No solo leemos para divertirnos, entretenernos o informamos; hay algo más. Ese algo más es una zona invisible que Graciela Montes describe con un concepto de Raymond Williams, el investigador de la cultura: existe una estructura de sentimientos. Algo así como el código existencial que habita en nosotros y que al leer se activa. Por eso, cada cosa que hagamos para acercar a las personas a la lectura debe ser una oportunidad para adscribirse a la construcción de la subjetividad. Como ha dicho Michéle Petit: más sujeto de su propio destino.

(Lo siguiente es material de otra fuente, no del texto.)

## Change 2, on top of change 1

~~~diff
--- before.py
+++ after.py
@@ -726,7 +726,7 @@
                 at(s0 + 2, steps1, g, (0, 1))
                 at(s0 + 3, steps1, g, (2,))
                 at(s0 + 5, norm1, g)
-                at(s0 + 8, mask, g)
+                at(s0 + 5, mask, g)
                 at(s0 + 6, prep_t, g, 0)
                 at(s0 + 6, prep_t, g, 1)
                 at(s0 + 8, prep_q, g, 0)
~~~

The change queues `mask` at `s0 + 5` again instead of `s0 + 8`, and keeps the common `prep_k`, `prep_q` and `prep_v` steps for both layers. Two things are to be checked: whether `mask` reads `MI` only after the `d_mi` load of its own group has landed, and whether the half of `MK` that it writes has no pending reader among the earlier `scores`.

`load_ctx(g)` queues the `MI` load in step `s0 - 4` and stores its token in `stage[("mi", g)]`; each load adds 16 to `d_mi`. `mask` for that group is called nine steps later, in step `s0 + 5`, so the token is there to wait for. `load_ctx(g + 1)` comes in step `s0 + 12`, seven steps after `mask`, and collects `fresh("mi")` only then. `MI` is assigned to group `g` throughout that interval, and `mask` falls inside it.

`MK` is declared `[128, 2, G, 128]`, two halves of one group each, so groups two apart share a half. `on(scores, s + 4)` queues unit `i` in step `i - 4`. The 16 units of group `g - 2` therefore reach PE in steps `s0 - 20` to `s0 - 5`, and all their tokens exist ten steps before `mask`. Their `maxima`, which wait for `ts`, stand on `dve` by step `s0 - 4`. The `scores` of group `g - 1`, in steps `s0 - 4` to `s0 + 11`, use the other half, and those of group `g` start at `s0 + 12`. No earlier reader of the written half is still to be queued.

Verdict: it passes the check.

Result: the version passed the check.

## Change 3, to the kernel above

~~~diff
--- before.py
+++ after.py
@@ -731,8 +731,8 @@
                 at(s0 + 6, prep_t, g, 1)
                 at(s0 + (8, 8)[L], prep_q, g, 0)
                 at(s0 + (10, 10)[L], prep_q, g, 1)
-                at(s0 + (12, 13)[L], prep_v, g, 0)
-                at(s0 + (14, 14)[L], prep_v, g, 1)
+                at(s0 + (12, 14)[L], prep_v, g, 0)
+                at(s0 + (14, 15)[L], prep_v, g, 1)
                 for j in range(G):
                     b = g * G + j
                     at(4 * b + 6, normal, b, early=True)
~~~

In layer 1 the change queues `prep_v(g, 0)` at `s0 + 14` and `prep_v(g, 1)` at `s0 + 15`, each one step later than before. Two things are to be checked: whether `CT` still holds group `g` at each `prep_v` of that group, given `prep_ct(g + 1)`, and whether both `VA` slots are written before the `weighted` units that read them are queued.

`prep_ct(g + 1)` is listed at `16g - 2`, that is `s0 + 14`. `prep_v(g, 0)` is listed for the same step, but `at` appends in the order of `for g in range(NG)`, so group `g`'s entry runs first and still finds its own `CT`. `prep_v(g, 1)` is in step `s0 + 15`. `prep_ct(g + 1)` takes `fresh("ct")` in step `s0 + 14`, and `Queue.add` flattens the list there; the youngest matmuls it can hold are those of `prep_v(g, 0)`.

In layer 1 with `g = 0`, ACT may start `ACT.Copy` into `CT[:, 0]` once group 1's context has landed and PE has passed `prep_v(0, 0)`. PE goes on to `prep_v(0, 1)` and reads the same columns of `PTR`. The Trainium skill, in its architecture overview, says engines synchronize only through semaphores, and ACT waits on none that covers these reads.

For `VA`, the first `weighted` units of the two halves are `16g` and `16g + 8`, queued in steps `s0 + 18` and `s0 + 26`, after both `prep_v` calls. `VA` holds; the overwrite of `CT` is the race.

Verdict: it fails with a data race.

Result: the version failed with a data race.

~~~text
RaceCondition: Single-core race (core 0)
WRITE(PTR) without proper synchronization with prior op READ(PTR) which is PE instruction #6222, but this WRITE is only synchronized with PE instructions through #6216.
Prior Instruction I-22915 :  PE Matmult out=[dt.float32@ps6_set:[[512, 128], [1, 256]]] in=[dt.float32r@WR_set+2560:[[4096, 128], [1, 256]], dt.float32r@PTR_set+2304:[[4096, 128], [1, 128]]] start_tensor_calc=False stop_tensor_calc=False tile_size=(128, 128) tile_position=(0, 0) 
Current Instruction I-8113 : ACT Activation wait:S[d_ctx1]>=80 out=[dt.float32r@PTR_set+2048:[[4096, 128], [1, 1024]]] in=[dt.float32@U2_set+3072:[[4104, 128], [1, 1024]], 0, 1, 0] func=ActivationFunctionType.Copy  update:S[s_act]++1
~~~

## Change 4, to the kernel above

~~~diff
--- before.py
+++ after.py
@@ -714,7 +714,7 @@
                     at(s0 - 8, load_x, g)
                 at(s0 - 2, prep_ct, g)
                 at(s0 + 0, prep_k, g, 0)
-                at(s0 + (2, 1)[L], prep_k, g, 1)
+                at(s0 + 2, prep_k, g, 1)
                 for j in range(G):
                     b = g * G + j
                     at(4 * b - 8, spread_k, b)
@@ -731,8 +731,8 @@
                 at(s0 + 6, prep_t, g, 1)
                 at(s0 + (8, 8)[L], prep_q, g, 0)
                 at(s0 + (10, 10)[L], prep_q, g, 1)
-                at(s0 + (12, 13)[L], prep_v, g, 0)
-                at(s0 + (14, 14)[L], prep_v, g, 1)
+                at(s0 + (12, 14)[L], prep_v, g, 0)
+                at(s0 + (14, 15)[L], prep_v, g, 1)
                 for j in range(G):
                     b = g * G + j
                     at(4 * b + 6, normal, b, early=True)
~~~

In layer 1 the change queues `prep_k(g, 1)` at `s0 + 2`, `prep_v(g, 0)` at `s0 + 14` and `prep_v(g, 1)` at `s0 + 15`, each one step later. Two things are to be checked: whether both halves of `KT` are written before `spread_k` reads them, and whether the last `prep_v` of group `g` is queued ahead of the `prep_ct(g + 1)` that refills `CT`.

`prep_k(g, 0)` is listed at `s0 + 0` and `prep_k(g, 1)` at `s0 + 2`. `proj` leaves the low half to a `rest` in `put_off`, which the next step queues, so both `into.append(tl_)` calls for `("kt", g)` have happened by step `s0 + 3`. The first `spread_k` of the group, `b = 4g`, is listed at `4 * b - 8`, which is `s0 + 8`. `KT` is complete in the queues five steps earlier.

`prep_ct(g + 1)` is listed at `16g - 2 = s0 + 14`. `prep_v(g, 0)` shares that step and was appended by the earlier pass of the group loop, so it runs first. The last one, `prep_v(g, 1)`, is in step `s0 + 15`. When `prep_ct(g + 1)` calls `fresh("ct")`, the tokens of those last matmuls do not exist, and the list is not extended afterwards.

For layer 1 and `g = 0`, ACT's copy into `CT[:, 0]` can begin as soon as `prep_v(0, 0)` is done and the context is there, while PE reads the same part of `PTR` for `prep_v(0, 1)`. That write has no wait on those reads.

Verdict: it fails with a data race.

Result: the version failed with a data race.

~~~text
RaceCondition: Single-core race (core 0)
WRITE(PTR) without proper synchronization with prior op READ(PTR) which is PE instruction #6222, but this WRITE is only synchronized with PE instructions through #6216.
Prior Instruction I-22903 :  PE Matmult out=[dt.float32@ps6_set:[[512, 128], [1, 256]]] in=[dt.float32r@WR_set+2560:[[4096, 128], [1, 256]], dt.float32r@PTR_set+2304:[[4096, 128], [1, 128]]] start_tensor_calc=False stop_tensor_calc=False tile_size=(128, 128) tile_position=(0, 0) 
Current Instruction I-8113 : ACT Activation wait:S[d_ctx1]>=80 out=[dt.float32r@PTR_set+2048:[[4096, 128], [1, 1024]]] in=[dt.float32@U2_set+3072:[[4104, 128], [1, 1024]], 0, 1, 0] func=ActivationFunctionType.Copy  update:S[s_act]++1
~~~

¿Cómo posicionamos la manera en que las personas, sobre todo los jóvenes y niños, construyen su futuro a través de la lectura? ¿Cómo se encuentran consigo mismos y cómo descubren sus propios códigos existenciales: qué cosas son más interesante para ellos y qué cosas le permiten un encuentro, un descubrimiento, una posibilidad? ¿Cómo la comunidad descubre sus derechos culturales al mismo tiempo que adquiere los derechos como ciudadanos? ¿Cómo las prácticas culturales de lectura los pueden ayudar a sentirse como sujetos de derecho? Si leer es un derecho, ¿por qué no logramos consolidar prácticas de lectura con un propósito esencial? ¿Será que lo esencial es tan invisible a los ojos en nuestros países?